We have entered a new era of turbo-charged financial extraction. Having amassed huge reserves, global finance capital is seeking out fresh areas for profitable investments. Virtually all aspects of our lives are now targeted by someone seeking to make a profit.

In Privatising humanity, Kate Bayliss shows how wealthy investors, including asset managers, target our essential services. When it comes to investments in these sectors, shareholder profits are funded by us, the end-users and tax-payers who simply wish to meet our basic human needs for water, warmth and shelter. We have no alternative but to pay into these structures that often generate massive returns for investors and dysfunctional systems for society.

Unpacking the details of these processes in three sectors in the UK - water, energy and housing - Bayliss exposes the harmful consequences of this model, which is contributing to deepening inequality. -- .

Arvustused

As the things we need to live have been repurposed as vehicles for profit, shareholders have grown wealthy while those unable to pay have been forced to go without the basics. This is a sharp, empirically grounded account of how financial power reshapes everyday life and why reclaiming essential services is one of the most important challenges of our age. Grace Blakeley, author of Vulture Capitalism

A forensic account of how private finance works and its impact on everyday lives by one of the top experts in the field. Gill Plimmer, Infrastructure Correspondent, Financial Times

Todays privatised economy raises vitally important but complex issues of public policy. Kate Bayliss analyses them in a sophisticated, deeply informed and highly readable way. Her remarkable book is indispensable reading for anyone debating how society and the economy in the UK can recover from the destruction wrought by austerity and privatisation. The lessons learned are also of major relevance in many other countries. Philip G. Alston, John Norton Pomeroy Professor of Law, New York University

Kate Bayliss is the Sherlock Holmes of untangling the links between the impoverishment of UK citizens and the profits of the multinationals who benefit from high costs and low investment. This book should be a wake-up call to everyone, from journalists to politicians, and especially to the citizens whose most basic human needs have been used as business opportunities. Julia Steinberger, Professor of Societal Challenges of Climate Change, University of Lausanne

This book provides insights into a shifting landscape where corporations now control almost everything. As a key sponsor of capitalism, the state is struggling to reconcile corporate power with citizens demands for democracy and accountability. Privatising humanity offers a theoretical and empirical analysis of the tensions and challenges in prioritising good life over corporate power. It is a must read for your favourite student, teacher, regulator and policy analyst. Prem Sikka, Baron Sikka

The basics of a human life and a dignified society and for a small class of global investors, the opportunity of a lifetime. In Privatising humanity, Kate Bayliss lays bare the machine behind your bills: a system engineered to extract maximum returns from needs you cannot refuse. The result is a brilliant guide to a world of soaring profits for investors and broken services for everyone else. Mathew Lawrence, author of Owning the Future

Privatising humanity provides an ambitious examination of how private finance has remade essential everyday services water, energy and housing with disastrous consequences for users and society more widely. In bringing together these stories, the book provides an invaluable resource for making sense of the deep mess we are in. Julie Froud, co-author of Murky Water: Challenging an Unsustainable System

This book is a necessary and very timely unpicking of the privatisation scandal and the mindset behind it. If you're wondering why your bills are so high, this explains it. If you've watched Dirty Business, read this next. A passionate defence of ordinary households and the public good. Cat Hobbs, founder and director of We Own It

This jargon-free book explains that the privatisation of water, energy and housing provision in the UK has generated many billions of pounds for the global elite, all at the expense of UK households health and wellbeing. The book is Kate Baylisss tour de force. Essential reading. Andrew Brown, Professor of Economics and Political Economy, University of Leeds -- .
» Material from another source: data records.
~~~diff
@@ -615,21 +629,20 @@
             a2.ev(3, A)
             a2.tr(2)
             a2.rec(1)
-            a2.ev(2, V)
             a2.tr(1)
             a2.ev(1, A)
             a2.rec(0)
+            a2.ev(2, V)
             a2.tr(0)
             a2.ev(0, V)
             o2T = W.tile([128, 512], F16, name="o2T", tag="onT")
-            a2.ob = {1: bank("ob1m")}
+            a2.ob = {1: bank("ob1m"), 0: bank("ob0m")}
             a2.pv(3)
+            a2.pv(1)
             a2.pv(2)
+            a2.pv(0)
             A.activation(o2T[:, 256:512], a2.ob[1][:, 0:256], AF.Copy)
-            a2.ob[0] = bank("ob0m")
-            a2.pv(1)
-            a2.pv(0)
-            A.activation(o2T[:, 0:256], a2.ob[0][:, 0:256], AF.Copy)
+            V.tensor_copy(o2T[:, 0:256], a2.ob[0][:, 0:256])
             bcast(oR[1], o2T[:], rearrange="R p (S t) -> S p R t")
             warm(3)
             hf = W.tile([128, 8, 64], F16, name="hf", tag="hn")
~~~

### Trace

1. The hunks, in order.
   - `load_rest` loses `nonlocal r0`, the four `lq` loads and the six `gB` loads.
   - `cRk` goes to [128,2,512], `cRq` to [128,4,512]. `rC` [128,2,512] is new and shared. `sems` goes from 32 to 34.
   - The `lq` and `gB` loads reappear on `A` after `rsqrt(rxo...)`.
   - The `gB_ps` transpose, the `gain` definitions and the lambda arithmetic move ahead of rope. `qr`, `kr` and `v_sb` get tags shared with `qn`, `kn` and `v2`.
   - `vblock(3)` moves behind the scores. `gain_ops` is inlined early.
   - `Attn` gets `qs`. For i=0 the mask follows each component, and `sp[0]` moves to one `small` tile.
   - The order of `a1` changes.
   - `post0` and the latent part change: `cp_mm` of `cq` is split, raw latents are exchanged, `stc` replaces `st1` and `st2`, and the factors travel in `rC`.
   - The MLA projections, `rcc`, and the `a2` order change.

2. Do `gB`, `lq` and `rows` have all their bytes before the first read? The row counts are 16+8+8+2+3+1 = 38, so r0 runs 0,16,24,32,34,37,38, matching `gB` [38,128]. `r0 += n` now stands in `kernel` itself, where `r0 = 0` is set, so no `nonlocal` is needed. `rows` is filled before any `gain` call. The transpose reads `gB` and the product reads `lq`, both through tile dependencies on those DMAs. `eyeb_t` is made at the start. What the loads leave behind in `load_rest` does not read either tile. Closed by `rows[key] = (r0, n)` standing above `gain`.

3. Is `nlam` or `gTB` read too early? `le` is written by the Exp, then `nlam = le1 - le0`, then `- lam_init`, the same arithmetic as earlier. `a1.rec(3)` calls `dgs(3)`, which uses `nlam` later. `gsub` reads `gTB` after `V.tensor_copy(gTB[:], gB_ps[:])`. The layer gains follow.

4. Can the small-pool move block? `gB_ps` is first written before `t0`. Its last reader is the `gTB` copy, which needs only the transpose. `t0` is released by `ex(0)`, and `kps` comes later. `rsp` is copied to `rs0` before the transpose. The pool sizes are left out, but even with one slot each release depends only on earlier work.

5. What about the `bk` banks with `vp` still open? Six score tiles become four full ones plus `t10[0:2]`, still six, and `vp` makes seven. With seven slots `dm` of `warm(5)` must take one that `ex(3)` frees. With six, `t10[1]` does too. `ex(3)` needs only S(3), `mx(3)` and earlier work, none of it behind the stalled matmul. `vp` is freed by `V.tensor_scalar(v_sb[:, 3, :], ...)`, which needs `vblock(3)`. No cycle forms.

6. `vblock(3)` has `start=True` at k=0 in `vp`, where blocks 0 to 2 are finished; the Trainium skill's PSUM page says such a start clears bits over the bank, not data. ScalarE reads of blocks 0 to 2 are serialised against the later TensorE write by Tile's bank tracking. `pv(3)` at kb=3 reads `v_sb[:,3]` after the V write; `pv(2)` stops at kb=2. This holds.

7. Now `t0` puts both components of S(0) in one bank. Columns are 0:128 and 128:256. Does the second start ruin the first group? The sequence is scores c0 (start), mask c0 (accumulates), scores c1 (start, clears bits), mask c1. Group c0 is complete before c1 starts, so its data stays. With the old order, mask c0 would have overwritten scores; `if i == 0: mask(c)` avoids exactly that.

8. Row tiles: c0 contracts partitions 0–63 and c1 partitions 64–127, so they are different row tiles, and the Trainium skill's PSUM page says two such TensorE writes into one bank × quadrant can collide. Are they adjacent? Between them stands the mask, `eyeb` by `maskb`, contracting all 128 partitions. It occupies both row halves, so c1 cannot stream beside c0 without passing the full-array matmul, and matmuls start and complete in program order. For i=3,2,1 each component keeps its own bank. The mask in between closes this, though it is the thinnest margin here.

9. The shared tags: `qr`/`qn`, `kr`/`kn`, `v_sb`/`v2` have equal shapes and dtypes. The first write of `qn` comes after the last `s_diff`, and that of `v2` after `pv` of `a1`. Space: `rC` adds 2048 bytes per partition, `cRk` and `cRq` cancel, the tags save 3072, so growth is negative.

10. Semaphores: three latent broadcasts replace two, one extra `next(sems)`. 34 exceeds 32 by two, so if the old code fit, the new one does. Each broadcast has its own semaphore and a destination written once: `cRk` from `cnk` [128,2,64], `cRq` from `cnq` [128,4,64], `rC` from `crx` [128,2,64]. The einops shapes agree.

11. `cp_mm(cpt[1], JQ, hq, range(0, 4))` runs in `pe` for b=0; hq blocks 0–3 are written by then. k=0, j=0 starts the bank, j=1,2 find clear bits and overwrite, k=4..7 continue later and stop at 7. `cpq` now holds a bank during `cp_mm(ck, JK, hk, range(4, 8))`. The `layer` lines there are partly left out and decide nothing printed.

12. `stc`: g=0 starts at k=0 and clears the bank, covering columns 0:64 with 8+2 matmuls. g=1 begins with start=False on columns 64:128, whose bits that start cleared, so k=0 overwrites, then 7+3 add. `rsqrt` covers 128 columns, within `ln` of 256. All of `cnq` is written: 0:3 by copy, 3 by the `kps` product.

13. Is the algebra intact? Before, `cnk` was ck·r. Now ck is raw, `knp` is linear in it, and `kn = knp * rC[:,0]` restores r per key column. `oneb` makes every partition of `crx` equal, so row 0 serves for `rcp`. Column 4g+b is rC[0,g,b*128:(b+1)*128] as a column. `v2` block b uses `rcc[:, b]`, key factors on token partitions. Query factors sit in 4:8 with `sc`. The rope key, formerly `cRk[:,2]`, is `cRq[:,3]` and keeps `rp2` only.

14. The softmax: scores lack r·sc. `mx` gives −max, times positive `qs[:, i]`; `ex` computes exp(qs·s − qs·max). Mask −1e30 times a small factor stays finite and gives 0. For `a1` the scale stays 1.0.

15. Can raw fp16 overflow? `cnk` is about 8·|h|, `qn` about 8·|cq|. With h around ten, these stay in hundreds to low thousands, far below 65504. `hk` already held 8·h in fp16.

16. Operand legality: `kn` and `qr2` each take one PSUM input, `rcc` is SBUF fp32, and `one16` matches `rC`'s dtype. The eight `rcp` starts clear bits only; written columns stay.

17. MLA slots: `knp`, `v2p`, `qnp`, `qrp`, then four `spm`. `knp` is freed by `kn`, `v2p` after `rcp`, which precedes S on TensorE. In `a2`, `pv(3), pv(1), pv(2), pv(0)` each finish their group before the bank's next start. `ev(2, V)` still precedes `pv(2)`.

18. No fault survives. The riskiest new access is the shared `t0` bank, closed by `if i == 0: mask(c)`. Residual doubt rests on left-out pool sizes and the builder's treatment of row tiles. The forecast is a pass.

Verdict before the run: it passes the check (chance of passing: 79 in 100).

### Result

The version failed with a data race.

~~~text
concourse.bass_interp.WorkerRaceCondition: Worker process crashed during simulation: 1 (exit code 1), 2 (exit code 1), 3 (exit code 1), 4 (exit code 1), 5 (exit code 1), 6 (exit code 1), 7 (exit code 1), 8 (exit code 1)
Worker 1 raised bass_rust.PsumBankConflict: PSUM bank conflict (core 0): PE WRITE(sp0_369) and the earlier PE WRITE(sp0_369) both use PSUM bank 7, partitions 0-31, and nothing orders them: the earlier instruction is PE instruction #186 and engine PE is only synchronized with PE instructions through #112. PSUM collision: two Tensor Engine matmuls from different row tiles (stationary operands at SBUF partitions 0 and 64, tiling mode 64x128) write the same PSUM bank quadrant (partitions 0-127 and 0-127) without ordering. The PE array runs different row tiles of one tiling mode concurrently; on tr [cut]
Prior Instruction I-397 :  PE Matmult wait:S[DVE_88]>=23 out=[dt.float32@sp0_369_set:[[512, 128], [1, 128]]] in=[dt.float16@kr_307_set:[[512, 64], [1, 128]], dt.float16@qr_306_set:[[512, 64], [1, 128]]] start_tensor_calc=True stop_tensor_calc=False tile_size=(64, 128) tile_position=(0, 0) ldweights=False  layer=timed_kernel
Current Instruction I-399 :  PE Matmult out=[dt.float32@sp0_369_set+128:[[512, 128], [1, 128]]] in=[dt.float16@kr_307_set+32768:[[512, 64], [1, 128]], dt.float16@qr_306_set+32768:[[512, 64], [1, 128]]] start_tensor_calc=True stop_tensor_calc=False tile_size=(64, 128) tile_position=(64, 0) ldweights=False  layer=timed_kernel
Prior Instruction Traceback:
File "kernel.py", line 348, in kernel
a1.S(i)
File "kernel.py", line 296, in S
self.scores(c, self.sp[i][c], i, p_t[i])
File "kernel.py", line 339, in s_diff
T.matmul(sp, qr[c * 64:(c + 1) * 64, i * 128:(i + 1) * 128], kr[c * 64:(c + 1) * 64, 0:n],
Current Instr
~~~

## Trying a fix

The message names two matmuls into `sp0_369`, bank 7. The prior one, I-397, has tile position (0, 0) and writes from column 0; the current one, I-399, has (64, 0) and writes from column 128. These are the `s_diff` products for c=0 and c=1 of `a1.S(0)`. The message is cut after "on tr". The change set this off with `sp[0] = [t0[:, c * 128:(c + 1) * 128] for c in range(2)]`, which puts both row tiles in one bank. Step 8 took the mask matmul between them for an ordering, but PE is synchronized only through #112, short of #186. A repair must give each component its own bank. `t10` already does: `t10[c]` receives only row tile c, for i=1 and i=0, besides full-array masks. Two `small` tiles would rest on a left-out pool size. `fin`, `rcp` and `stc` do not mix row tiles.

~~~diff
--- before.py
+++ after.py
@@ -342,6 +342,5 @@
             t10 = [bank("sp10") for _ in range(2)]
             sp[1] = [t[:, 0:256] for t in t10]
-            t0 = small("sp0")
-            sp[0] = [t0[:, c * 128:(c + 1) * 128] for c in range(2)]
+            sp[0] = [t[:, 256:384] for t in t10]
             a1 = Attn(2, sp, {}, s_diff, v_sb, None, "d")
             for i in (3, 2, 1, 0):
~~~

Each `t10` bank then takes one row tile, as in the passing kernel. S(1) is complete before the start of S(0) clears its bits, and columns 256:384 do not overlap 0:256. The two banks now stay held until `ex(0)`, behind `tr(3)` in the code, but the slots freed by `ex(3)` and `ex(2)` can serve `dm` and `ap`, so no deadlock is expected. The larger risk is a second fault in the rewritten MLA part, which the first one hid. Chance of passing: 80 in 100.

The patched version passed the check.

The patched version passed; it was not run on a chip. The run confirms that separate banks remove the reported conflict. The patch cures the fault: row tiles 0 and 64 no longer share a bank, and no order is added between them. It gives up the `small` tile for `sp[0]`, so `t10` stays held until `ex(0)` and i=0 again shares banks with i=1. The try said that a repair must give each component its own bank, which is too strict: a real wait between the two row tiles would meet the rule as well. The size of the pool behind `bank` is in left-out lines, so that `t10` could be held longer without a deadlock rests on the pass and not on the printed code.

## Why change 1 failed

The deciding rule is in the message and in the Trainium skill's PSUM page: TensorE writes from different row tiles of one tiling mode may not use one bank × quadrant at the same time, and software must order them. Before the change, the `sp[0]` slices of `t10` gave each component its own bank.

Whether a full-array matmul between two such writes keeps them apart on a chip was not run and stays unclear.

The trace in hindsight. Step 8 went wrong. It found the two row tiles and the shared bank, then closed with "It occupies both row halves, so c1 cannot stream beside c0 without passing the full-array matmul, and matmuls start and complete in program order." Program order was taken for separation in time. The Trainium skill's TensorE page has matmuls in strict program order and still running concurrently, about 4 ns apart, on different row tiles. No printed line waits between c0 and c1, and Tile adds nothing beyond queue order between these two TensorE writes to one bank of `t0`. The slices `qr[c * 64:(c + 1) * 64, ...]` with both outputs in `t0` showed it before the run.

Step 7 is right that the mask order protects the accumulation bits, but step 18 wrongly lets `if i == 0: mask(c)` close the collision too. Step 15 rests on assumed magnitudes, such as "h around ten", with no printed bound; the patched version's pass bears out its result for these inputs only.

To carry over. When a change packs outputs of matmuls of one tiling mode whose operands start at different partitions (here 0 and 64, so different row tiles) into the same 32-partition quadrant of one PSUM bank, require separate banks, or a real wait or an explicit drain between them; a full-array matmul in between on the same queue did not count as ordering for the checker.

1 How humanity became an investment opportunity
2 Private equity and the financialisation of human needs
3 Chronicles of crises in the privatised water supply
4 Why did water regulation fail so badly and who foots the bill?
5 The curious workings of the retail and wholesale energy markets
6 Inequality in the energy sector: riches for some and cold homes for others
7 Housing inequalities as investment opportunities
8 Conclusion: what lessons are to be learned and where do we go from here?
Index -- .
Kate Bayliss is a Research Associate at SOAS University of London. She has worked extensively on privatisation, financialisation and social equity in the UK and the global South. -- .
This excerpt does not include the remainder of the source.